21 . A distributed unit, DU, (14) of a radio network node for handling communication in a communications network (1), wherein the DU (14) is configured to: receive from a radio unit, RU, (13), an indication indicating a first granularity used when applying, at the RU (13), an orthogonalized matched filter to a received signal into a resulting signal, wherein the orthogonalized matched filter combines a matrix with a whitening matched filter; and process the resulting signal taking the first granularity into account.

22. The DU (14) according to claim 21 , wherein the DU is configured to process the resulting signal by performing a channel estimation, a noise estimation, an equalization and/or a decoding of the resulting signal transferred by the RU (13), taking the first granularity into account.

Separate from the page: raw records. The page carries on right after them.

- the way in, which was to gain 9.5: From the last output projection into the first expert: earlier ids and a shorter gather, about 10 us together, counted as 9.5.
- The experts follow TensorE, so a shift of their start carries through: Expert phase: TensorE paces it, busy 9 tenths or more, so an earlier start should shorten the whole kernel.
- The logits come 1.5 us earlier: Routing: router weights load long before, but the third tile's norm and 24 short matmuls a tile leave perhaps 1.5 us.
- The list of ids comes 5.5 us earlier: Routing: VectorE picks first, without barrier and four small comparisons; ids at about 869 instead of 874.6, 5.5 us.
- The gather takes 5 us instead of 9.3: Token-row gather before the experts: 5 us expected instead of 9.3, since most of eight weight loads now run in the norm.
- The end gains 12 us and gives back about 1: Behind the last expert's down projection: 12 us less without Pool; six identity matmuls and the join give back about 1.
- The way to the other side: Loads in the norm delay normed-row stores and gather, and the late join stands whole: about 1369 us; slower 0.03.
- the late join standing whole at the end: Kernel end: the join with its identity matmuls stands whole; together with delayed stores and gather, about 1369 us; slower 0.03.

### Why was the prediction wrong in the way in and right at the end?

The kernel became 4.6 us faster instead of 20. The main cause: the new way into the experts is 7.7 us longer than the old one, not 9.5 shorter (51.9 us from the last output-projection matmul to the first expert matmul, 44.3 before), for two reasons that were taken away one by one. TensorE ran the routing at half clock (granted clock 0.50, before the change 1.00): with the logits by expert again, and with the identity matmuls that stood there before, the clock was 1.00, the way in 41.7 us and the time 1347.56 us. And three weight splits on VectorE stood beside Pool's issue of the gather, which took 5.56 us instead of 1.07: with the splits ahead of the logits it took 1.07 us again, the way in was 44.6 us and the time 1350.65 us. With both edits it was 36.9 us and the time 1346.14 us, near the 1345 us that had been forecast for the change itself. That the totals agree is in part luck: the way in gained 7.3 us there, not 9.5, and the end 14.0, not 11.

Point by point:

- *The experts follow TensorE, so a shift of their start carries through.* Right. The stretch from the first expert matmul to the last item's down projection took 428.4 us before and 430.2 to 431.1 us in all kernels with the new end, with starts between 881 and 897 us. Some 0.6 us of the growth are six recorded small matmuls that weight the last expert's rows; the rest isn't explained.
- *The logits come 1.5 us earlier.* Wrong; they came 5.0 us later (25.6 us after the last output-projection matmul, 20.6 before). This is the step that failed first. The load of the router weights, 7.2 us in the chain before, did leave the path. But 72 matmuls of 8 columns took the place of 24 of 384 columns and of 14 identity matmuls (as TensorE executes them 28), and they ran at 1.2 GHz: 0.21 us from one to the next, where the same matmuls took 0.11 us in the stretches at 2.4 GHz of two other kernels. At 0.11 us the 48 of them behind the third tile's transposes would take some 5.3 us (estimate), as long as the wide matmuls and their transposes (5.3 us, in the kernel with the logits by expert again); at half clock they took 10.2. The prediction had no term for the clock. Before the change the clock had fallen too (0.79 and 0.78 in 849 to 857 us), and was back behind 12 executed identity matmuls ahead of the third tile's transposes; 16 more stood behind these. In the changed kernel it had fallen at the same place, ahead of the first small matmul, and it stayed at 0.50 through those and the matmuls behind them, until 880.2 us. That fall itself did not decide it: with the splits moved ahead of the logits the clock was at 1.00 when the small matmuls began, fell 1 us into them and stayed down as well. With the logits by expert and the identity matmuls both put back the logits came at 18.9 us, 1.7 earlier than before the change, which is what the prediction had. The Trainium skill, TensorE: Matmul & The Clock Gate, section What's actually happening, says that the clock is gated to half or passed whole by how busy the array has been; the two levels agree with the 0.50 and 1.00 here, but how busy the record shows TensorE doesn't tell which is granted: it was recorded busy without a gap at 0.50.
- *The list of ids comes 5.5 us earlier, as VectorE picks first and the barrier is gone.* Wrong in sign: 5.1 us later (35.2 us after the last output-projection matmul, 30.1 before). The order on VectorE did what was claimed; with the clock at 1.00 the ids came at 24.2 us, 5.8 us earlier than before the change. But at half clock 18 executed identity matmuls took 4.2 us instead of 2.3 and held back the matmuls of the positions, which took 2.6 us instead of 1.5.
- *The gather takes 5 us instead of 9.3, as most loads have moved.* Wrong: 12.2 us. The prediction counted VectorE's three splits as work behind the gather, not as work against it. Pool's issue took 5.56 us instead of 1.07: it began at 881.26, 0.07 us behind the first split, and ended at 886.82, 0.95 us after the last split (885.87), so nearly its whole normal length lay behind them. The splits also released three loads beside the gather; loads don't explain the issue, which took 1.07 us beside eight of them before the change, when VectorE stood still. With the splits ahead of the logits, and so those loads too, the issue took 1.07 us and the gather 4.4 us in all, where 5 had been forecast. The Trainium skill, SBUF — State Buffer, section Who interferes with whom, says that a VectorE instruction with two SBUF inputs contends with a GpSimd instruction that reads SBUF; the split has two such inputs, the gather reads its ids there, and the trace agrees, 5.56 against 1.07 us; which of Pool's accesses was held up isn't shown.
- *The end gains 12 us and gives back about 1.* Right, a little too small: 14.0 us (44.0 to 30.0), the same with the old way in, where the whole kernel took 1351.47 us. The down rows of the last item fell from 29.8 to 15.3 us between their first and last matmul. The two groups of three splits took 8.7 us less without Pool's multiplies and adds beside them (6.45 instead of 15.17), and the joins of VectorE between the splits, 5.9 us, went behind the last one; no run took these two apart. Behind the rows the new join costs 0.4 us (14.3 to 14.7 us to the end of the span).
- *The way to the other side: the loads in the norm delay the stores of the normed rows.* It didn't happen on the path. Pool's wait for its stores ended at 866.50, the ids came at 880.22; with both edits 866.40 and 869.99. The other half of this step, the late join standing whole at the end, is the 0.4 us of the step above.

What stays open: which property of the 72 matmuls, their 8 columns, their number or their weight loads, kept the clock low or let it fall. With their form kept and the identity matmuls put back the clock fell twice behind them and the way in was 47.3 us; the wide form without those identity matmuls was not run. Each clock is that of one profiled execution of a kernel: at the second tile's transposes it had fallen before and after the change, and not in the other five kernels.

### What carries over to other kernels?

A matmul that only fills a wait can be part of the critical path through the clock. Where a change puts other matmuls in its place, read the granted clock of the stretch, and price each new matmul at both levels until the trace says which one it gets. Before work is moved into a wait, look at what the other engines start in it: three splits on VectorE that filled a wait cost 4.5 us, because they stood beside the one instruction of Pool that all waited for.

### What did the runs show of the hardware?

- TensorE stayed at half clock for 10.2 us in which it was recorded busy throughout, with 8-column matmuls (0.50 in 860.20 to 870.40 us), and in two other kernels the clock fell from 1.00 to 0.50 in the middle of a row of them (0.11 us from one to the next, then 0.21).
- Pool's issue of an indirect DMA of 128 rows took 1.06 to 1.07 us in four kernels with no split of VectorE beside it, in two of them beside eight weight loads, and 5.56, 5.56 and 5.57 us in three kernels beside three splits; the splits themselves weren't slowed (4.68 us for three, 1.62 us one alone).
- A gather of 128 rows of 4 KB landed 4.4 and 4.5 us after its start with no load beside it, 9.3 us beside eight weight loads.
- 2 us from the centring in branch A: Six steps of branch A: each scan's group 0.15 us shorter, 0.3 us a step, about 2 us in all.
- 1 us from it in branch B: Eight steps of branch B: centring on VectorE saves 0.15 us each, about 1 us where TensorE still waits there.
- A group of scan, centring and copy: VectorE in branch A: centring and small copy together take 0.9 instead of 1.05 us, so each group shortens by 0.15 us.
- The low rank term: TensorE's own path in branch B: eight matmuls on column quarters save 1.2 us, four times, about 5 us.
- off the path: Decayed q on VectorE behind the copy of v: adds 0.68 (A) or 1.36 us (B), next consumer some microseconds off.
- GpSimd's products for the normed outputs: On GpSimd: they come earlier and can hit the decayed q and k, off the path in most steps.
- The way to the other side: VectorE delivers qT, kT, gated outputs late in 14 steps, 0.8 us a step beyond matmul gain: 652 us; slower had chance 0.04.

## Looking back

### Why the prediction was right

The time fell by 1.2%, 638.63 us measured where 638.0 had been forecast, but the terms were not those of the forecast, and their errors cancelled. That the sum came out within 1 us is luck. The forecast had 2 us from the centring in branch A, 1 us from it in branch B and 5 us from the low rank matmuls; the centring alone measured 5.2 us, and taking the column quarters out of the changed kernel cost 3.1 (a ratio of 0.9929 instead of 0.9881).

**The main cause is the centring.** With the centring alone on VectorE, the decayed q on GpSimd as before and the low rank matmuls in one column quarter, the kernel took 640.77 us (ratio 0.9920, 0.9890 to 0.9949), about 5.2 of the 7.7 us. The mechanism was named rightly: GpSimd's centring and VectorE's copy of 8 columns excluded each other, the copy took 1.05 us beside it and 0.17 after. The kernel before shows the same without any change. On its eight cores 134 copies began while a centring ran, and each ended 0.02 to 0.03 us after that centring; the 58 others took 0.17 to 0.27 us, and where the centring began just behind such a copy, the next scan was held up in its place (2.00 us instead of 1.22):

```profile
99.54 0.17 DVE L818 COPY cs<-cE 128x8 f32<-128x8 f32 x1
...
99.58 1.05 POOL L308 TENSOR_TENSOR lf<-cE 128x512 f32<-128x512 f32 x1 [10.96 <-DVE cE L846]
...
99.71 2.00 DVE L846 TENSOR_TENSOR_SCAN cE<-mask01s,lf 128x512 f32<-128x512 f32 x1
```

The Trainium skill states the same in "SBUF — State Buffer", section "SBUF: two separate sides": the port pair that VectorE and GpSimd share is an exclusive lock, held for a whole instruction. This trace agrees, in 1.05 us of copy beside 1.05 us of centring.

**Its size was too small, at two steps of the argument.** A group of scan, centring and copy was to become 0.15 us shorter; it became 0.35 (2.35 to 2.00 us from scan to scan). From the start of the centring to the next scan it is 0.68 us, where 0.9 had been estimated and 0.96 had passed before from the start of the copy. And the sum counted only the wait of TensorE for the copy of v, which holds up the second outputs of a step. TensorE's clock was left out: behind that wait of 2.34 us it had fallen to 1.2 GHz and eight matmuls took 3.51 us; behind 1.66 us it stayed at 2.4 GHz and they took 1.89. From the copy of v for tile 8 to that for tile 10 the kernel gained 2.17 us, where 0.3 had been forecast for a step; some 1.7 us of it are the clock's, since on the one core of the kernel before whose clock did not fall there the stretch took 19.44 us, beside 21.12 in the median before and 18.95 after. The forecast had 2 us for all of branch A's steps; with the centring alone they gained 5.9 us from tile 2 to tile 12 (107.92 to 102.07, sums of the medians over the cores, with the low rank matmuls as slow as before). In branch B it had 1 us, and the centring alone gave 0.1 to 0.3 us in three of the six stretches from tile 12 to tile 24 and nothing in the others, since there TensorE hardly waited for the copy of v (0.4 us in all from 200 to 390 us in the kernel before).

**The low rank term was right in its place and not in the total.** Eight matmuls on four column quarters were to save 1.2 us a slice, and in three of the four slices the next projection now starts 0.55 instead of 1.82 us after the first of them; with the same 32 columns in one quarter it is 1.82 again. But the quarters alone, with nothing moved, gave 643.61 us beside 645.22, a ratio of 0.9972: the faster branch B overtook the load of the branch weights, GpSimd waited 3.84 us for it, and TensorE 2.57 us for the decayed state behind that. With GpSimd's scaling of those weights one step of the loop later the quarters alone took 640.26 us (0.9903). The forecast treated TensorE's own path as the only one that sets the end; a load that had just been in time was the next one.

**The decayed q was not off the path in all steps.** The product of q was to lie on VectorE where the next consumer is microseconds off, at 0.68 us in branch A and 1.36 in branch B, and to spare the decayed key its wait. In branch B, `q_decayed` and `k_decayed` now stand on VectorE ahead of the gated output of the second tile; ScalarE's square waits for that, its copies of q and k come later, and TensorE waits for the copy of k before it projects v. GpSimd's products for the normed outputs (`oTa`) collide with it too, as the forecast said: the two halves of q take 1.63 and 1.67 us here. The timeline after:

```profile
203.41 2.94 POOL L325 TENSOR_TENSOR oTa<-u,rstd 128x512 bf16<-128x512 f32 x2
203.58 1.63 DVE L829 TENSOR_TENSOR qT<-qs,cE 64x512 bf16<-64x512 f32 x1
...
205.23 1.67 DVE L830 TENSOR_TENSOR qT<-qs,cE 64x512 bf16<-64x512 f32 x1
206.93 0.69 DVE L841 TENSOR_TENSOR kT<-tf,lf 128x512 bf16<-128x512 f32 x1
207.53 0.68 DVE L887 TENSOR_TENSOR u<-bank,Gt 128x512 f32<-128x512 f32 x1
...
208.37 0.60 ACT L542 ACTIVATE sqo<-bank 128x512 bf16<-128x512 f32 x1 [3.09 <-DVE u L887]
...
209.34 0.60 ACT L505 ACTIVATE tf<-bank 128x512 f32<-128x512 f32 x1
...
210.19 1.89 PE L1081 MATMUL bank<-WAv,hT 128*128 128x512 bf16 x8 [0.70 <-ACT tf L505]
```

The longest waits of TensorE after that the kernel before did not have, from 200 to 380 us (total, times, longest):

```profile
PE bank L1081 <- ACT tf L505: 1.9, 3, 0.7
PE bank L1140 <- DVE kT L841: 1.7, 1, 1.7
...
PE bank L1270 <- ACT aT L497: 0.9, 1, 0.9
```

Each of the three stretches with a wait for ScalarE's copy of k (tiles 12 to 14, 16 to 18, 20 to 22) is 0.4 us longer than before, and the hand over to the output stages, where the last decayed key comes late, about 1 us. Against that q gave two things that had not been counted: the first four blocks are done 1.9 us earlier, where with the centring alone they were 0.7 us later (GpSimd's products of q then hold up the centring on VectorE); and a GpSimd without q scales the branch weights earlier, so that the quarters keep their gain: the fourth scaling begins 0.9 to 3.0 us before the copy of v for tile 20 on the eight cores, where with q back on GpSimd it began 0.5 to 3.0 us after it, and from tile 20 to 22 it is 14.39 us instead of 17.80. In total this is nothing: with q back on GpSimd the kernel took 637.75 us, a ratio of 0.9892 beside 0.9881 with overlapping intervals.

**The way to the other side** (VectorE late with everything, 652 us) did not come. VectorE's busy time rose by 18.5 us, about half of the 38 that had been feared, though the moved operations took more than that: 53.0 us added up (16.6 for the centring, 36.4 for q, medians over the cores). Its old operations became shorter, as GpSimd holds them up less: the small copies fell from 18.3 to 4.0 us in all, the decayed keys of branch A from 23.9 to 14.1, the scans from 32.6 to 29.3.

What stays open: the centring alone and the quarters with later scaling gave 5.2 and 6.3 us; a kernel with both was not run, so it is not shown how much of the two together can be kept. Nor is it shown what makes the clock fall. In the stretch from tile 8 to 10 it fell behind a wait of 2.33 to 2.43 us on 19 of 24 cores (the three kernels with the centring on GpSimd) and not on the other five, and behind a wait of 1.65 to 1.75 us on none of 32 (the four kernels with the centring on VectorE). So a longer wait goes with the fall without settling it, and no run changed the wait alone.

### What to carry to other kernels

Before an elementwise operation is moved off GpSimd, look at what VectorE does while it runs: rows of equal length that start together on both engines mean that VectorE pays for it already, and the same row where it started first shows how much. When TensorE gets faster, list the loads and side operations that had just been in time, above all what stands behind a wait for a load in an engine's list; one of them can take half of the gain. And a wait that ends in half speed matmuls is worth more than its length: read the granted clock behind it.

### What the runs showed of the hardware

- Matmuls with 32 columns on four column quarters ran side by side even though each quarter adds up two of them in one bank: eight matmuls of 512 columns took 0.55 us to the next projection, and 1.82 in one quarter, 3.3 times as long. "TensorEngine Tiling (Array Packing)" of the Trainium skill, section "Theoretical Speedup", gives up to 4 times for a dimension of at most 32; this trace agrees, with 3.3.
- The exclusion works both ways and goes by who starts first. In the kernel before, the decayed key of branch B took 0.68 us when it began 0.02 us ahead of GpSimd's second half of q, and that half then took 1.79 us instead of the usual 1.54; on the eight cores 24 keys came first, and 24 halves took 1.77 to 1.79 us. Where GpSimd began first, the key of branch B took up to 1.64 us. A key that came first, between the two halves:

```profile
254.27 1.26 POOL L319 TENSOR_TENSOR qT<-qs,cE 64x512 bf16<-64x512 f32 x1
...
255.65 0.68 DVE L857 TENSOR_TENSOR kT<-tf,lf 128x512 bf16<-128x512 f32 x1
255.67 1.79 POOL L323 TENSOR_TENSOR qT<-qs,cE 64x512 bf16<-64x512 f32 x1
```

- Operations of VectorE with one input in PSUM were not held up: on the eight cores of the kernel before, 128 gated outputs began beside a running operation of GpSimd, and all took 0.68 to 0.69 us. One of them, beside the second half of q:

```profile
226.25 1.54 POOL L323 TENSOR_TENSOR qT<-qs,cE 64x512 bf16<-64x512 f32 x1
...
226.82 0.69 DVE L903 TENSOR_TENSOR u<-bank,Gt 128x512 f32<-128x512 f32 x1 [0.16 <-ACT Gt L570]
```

23. The DU (14) according to claim 22, wherein the equalization is performed using a second granularity being higher than the first granularity.

24. The DU (14) according to any of the claims 21-23, wherein the DU (14) is configured to perform channel estimation based on an output from a preprocessing of the RU (13) and to proceed with signal decoding.

25. The DU (14) according to any of the claims 21-24, wherein the resulting signal is processed with a second granularity being higher than the first granularity.

26. The DU (14) according to any of the claims 21-25, wherein the DU (14) is configured to transmit a request to the RU (13) indicating a requested first granularity to be used when applying the orthogonalized matched filter.

27. A computer program product comprising instructions, which, when executed on at least one processor, cause the at least one processor to carry out the method according to any of the claims 1-13, as performed by the RU (13) and the DU (14), respectively.

28. A computer-readable storage medium, having stored thereon a computer program product comprising instructions which, when executed on at least one processor, cause the at least one processor to carry out the method according to any of the claims 1-13, as performed by the RU (13) and the DU (14), respectively.